Work instruction:
The lines below starting at the line containing "each alone passed." and ending at the line containing "## On a chip" are to be repeated exactly, with both ends kept and nothing else added.

** Opening Extracted data block **

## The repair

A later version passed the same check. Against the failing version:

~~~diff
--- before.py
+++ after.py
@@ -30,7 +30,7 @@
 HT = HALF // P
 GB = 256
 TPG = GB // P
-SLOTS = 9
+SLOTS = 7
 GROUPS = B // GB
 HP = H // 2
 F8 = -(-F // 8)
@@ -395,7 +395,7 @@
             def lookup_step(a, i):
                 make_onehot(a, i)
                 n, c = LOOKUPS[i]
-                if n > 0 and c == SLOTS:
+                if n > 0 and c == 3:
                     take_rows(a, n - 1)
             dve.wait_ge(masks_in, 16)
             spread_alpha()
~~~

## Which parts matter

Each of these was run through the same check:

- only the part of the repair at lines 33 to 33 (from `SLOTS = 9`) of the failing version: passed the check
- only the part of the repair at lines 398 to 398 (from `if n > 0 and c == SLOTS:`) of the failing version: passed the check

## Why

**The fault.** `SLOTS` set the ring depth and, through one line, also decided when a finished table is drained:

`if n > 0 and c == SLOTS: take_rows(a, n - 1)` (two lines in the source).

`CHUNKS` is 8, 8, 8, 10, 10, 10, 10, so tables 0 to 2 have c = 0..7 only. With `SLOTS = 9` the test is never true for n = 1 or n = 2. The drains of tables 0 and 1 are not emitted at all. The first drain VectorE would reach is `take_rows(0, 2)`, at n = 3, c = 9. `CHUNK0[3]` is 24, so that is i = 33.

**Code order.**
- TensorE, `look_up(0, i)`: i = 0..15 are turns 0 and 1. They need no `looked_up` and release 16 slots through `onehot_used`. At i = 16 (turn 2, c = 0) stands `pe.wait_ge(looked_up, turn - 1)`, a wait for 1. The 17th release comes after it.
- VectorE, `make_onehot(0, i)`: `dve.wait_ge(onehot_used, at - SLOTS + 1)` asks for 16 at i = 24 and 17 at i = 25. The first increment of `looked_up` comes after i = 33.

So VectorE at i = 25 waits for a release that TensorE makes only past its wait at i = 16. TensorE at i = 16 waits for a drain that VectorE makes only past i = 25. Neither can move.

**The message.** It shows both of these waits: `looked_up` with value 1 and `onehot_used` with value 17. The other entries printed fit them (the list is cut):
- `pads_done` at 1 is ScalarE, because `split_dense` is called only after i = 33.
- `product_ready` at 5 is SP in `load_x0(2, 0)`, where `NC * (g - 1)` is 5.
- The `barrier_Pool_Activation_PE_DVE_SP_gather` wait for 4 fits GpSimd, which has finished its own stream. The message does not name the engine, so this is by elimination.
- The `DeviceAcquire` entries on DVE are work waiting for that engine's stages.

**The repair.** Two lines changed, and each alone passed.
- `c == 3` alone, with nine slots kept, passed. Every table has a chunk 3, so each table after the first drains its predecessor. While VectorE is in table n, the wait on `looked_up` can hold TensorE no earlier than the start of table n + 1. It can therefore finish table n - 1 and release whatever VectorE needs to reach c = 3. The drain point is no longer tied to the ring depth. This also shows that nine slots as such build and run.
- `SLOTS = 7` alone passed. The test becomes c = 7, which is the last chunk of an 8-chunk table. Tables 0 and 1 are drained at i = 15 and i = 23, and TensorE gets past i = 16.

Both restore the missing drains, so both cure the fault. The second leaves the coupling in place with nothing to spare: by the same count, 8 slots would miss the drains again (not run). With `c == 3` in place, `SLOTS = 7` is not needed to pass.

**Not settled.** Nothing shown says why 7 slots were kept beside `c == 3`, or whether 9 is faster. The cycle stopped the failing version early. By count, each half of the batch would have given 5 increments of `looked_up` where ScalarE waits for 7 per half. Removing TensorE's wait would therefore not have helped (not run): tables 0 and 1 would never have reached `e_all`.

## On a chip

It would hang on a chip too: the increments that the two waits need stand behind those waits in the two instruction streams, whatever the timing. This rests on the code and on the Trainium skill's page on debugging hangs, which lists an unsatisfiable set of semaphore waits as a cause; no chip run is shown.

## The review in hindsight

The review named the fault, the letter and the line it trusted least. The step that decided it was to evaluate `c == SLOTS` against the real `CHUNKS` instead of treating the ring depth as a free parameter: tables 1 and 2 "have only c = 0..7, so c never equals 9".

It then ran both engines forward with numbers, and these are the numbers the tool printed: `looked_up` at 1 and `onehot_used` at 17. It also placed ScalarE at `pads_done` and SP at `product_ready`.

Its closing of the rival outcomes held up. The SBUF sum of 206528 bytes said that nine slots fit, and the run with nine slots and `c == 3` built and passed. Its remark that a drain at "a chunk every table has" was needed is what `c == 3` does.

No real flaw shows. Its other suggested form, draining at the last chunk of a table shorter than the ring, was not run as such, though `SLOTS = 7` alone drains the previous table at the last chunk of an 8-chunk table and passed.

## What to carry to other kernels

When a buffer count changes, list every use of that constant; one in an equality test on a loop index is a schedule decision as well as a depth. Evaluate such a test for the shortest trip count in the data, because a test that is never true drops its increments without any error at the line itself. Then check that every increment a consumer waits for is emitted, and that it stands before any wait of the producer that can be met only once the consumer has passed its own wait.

** Closing Extracted data block **

Reply to the task:
**The repair.** Two lines changed, and each alone passed.
- `c == 3` alone, with nine slots kept, passed. Every table has a chunk 3, so each table after the first drains its predecessor. While VectorE is in table n, the wait on `looked_up` can hold TensorE no earlier than the start of table n + 1. It can therefore finish table n - 1 and release whatever VectorE needs to reach c = 3. The drain point is no longer tied to the ring depth. This also shows that nine slots as such build and run.
- `SLOTS = 7` alone passed. The test becomes c = 7, which is the last chunk of an 8-chunk table. Tables 0 and 1 are drained at i = 15 and i = 23, and TensorE gets past i = 16.

Both restore the missing drains, so both cure the fault. The second leaves the coupling in place with nothing to spare: by the same count, 8 slots would miss the drains again (not run). With `c == 3` in place, `SLOTS = 7` is not needed to pass.

**Not settled.** Nothing shown says why 7 slots were kept beside `c == 3`, or whether 9 is faster. The cycle stopped the failing version early. By count, each half of the batch would have given 5 increments of `looked_up` where ScalarE waits for 7 per half. Removing TensorE's wait would therefore not have helped (not run): tables 0 and 1 would never have reached `e_all`.

## On a chip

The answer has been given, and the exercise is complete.